Russian attack helicopter

The Mil Mi-28 (NATO reporting name "Havoc") is a Soviet heavy-weight, all-weather, day-night, tandem-seat anti-armour military attack helicopter. It is an attack helicopter with no intended secondary transport capability and is better optimized for the role than the Mil Mi-24 gunship. It carries a single autocannon in a rotating under-nose barbette, plus external loads carried on pylons beneath stub wings.

== Development ==

=== Origins ===
In 1972, following the completion of the Mil Mi-24, development began on a unique attack helicopter with transport capability. The new design had a reduced transport capability (3 troops instead of 8) and omitted the cabin to provide better overall performance and higher top speed. Improved performance was important for its intended role fighting against tanks and enemy helicopters and covering helicopter landing operations. Initially, many different designs were considered, including an unconventional project with two main rotors, placed with engines on the tips of wings (in a perpendicular layout); and in one similarity with the late 1960s-era American Lockheed AH-56 Cheyenne attack helicopter design, with an additional pusher propeller on the tail. In 1977, a preliminary design was chosen in a classic single-rotor layout. It lost its similarity to the Mi-24, and even the canopies were smaller, with flat surfaces.
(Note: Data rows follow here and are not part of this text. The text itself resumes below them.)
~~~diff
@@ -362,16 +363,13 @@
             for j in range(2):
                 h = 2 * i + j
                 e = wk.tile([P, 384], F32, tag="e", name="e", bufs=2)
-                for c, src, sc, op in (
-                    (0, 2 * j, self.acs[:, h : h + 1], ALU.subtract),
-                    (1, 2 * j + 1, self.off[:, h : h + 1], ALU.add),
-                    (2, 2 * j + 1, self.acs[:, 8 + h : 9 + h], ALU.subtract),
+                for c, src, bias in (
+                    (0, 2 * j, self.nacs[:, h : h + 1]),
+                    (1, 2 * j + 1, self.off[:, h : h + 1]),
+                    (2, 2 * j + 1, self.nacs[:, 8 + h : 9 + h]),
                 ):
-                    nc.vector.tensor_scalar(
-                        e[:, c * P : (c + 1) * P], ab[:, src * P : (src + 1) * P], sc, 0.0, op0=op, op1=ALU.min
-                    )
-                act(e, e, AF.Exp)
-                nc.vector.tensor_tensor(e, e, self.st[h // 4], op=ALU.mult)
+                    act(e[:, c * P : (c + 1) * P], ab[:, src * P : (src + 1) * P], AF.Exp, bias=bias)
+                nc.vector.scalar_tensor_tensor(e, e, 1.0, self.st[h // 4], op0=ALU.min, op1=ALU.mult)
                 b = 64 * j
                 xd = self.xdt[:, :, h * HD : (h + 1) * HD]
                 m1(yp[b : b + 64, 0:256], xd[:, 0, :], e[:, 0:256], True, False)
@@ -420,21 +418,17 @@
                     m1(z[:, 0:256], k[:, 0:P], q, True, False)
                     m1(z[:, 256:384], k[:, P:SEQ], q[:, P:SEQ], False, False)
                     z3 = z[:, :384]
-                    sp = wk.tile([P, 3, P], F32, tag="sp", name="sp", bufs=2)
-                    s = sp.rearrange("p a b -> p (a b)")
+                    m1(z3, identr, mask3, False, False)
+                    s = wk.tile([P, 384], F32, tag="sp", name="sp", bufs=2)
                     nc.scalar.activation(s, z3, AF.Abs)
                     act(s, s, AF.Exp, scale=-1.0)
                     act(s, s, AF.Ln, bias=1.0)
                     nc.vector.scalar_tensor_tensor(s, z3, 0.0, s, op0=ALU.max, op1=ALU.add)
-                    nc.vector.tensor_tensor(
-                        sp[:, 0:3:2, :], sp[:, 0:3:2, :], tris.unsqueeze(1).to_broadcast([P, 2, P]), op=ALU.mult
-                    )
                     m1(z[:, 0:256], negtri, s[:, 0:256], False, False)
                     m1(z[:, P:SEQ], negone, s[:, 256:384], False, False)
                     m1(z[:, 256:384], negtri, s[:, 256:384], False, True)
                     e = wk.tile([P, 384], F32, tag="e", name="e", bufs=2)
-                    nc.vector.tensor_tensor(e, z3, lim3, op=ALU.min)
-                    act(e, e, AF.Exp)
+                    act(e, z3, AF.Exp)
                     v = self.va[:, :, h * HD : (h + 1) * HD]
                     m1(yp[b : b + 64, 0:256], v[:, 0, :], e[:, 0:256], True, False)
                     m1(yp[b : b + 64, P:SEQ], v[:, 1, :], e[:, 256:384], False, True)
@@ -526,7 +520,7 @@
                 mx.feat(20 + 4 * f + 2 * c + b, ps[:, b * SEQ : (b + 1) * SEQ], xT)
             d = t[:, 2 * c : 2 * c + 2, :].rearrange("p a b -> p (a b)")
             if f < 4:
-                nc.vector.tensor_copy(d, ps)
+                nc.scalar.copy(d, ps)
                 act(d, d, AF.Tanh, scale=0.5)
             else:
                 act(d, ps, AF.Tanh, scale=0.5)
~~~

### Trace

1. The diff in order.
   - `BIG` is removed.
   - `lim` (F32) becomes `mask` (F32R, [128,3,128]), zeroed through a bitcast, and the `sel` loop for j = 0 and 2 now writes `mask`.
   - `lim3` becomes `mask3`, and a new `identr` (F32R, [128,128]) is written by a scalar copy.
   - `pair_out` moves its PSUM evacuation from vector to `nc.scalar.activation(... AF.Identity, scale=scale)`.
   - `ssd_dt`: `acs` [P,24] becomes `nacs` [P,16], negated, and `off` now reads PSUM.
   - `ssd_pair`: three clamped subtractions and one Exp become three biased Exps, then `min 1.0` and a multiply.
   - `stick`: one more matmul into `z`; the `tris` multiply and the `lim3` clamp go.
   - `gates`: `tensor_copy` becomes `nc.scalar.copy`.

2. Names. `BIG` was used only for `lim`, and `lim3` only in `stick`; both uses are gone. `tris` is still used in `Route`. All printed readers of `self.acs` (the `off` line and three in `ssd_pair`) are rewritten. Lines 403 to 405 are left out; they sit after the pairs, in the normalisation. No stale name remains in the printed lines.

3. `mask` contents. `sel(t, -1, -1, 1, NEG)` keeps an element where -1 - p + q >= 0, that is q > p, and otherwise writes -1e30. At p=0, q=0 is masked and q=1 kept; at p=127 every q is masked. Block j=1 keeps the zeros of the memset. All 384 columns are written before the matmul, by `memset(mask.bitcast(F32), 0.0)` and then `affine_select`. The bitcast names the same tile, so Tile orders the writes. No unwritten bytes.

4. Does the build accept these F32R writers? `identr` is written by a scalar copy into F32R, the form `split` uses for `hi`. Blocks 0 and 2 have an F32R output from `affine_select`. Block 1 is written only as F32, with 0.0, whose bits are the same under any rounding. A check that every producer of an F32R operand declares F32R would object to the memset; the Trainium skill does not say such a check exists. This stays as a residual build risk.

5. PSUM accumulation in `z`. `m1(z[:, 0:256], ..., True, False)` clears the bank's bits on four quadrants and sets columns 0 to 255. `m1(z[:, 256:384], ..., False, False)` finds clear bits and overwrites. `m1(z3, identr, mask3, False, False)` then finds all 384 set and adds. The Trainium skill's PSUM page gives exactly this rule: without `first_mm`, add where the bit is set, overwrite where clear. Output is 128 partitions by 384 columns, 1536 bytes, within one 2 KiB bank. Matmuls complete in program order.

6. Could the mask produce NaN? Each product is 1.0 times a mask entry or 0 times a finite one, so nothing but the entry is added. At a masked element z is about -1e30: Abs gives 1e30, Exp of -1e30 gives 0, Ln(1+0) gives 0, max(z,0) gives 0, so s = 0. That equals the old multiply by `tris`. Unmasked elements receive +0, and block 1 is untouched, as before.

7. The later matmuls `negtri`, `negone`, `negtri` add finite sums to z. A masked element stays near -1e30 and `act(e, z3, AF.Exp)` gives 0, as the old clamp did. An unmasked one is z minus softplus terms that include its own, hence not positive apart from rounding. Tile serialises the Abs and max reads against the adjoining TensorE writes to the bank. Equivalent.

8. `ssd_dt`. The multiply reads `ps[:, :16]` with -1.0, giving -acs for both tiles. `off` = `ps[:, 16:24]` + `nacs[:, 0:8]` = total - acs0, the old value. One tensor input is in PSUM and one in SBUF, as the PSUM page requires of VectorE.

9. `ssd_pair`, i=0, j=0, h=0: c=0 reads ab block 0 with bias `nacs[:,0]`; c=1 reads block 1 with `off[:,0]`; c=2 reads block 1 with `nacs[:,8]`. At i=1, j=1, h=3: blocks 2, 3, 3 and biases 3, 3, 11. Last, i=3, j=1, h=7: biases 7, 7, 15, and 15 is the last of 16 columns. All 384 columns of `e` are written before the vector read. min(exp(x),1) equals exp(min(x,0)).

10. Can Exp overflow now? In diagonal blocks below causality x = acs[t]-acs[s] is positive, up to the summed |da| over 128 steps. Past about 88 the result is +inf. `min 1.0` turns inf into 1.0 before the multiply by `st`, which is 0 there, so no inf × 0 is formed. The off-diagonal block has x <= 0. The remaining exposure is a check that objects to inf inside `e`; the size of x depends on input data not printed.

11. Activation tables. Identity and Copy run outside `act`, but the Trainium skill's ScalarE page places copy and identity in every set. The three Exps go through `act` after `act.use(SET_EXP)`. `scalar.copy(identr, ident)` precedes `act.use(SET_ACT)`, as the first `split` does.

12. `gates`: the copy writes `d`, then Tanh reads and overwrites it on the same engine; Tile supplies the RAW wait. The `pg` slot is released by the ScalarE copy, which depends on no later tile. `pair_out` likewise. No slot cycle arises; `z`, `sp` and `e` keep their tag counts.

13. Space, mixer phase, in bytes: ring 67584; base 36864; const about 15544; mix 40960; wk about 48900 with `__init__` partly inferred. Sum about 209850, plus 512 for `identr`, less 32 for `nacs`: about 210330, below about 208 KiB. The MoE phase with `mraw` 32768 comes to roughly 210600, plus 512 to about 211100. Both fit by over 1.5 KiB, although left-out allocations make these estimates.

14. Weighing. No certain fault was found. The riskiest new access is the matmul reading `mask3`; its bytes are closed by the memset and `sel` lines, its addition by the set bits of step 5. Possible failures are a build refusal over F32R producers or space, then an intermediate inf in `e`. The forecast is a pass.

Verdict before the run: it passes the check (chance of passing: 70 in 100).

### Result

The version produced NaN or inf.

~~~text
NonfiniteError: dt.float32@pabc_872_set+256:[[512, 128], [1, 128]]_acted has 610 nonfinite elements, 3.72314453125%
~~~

Design work on the Mi-28 began under Marat Tishchenko in 1980. In 1981, a design and a mock-up were accepted. The prototype (no. 012) first flew on 10 November 1982. The second prototype (no. 022) was completed in 1983. In 1984, the Mi-28 completed the first stage of state trials, but in October 1984, the Soviet Air Force chose the more advanced Kamov Ka-50 as the new anti-tank helicopter. As per the decree of the Communist Party Central Committee and the Council of Ministers No. 1420-355, the Mi-28 was to continue development to meet foreign demand for Soviet attack helicopters. In December 1987, Mi-28 production at Rosvertol in Rostov-on-Don was approved.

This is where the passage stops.